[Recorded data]
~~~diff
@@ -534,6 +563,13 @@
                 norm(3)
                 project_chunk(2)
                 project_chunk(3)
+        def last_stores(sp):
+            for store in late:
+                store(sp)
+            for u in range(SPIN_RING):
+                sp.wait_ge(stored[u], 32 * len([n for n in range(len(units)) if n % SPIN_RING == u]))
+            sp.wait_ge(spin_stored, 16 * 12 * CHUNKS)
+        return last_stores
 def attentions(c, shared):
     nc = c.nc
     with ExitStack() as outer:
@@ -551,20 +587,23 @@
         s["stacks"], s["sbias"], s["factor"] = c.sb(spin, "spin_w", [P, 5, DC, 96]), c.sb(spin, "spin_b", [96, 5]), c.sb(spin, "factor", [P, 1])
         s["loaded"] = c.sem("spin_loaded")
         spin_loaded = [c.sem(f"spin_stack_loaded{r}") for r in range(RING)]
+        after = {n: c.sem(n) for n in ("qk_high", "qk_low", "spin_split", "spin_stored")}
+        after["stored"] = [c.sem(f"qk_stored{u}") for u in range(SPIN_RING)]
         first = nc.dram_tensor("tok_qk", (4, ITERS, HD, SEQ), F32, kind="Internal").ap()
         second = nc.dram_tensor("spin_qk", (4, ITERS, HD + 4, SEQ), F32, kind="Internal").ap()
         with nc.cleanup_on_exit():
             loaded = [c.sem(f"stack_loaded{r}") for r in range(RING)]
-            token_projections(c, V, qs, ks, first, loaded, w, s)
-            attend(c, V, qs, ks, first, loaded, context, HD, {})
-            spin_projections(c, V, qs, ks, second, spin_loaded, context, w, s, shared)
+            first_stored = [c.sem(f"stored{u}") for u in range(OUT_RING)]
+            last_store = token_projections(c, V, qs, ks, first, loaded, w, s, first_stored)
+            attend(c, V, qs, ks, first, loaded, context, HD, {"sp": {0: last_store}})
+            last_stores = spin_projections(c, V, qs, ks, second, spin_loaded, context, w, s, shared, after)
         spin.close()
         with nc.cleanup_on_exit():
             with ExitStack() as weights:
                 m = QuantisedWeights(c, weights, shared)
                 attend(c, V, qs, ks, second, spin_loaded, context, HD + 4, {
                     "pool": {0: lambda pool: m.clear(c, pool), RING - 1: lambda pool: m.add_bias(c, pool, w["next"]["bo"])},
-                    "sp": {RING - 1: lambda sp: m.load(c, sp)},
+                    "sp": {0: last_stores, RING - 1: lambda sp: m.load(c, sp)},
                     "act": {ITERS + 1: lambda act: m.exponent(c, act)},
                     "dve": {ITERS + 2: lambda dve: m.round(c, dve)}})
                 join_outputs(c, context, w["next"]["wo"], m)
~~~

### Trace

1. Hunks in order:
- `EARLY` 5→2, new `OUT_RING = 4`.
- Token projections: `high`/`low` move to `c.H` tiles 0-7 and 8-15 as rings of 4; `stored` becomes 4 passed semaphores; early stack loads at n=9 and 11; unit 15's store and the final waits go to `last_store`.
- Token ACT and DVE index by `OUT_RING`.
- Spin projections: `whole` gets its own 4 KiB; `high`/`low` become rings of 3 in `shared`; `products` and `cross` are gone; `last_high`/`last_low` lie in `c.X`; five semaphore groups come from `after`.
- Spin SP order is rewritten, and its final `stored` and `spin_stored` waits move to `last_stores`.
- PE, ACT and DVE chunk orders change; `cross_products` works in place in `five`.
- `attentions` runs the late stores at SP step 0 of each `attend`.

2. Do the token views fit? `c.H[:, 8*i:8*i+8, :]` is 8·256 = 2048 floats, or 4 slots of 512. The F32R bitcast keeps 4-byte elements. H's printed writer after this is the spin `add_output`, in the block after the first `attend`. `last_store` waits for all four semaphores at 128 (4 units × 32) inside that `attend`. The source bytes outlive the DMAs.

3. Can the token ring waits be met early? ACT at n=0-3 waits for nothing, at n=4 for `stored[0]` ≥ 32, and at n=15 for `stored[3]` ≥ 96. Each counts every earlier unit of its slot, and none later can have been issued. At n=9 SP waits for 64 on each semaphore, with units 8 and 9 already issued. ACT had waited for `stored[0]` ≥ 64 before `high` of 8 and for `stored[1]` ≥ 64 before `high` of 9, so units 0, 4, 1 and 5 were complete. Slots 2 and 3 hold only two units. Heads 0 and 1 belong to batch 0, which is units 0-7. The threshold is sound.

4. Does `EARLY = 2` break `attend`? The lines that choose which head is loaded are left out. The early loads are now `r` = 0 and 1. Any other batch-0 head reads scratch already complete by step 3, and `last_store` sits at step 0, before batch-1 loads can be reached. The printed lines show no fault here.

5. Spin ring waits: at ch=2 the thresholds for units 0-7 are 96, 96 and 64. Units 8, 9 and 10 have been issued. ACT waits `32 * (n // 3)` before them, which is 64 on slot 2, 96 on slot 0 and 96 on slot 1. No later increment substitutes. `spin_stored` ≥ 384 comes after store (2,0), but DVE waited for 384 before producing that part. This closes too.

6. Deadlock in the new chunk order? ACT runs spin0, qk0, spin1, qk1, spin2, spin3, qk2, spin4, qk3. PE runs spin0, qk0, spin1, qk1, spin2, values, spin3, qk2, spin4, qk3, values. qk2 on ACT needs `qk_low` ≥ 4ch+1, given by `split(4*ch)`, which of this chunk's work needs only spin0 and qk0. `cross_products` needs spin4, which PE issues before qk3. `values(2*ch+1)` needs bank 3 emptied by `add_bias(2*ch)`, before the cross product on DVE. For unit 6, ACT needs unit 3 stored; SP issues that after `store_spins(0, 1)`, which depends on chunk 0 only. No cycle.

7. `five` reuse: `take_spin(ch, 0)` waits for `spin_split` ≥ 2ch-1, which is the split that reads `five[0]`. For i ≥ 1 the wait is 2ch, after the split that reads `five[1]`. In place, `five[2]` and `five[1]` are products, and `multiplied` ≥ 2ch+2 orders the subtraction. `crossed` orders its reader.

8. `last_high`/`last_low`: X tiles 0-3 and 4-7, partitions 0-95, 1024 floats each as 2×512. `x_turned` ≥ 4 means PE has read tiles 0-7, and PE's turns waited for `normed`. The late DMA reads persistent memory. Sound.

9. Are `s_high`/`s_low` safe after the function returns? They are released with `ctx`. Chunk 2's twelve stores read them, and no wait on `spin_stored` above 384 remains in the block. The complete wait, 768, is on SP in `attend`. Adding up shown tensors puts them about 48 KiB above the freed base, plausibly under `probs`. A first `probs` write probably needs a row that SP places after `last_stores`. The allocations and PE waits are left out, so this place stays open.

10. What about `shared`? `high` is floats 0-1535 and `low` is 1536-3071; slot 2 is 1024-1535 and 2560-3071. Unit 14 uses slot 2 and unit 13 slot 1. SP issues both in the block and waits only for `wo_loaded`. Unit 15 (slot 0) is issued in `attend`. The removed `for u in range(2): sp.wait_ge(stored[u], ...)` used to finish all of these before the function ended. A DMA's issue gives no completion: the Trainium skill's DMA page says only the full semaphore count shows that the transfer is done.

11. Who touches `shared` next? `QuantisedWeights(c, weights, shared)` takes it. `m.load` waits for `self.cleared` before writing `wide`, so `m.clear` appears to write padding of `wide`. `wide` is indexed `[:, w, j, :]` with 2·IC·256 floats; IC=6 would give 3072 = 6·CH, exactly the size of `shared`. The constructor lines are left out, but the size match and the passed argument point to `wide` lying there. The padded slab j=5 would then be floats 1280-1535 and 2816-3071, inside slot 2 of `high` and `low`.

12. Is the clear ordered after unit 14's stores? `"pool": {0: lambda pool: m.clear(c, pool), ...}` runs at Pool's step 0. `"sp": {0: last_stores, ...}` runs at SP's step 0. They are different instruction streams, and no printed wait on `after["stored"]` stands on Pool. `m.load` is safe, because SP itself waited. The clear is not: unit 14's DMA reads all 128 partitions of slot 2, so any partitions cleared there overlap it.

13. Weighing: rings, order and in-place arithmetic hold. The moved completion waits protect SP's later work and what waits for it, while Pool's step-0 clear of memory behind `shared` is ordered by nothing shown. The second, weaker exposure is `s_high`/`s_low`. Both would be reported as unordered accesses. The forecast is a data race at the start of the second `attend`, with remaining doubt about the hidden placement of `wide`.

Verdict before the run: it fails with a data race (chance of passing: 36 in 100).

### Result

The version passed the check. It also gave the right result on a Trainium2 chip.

[Aim of the task] Which of the lines in the data hold the string "inside"? Report each of them by copying it.

[Solution to this exercise]
2. Do the token views fit? `c.H[:, 8*i:8*i+8, :]` is 8·256 = 2048 floats, or 4 slots of 512. The F32R bitcast keeps 4-byte elements. H's printed writer after this is the spin `add_output`, in the block after the first `attend`. `last_store` waits for all four semaphores at 128 (4 units × 32) inside that `attend`. The source bytes outlive the DMAs.
11. Who touches `shared` next? `QuantisedWeights(c, weights, shared)` takes it. `m.load` waits for `self.cleared` before writing `wide`, so `m.clear` appears to write padding of `wide`. `wide` is indexed `[:, w, j, :]` with 2·IC·256 floats; IC=6 would give 3072 = 6·CH, exactly the size of `shared`. The constructor lines are left out, but the size match and the passed argument point to `wide` lying there. The padded slab j=5 would then be floats 1280-1535 and 2816-3071, inside slot 2 of `high` and `low`.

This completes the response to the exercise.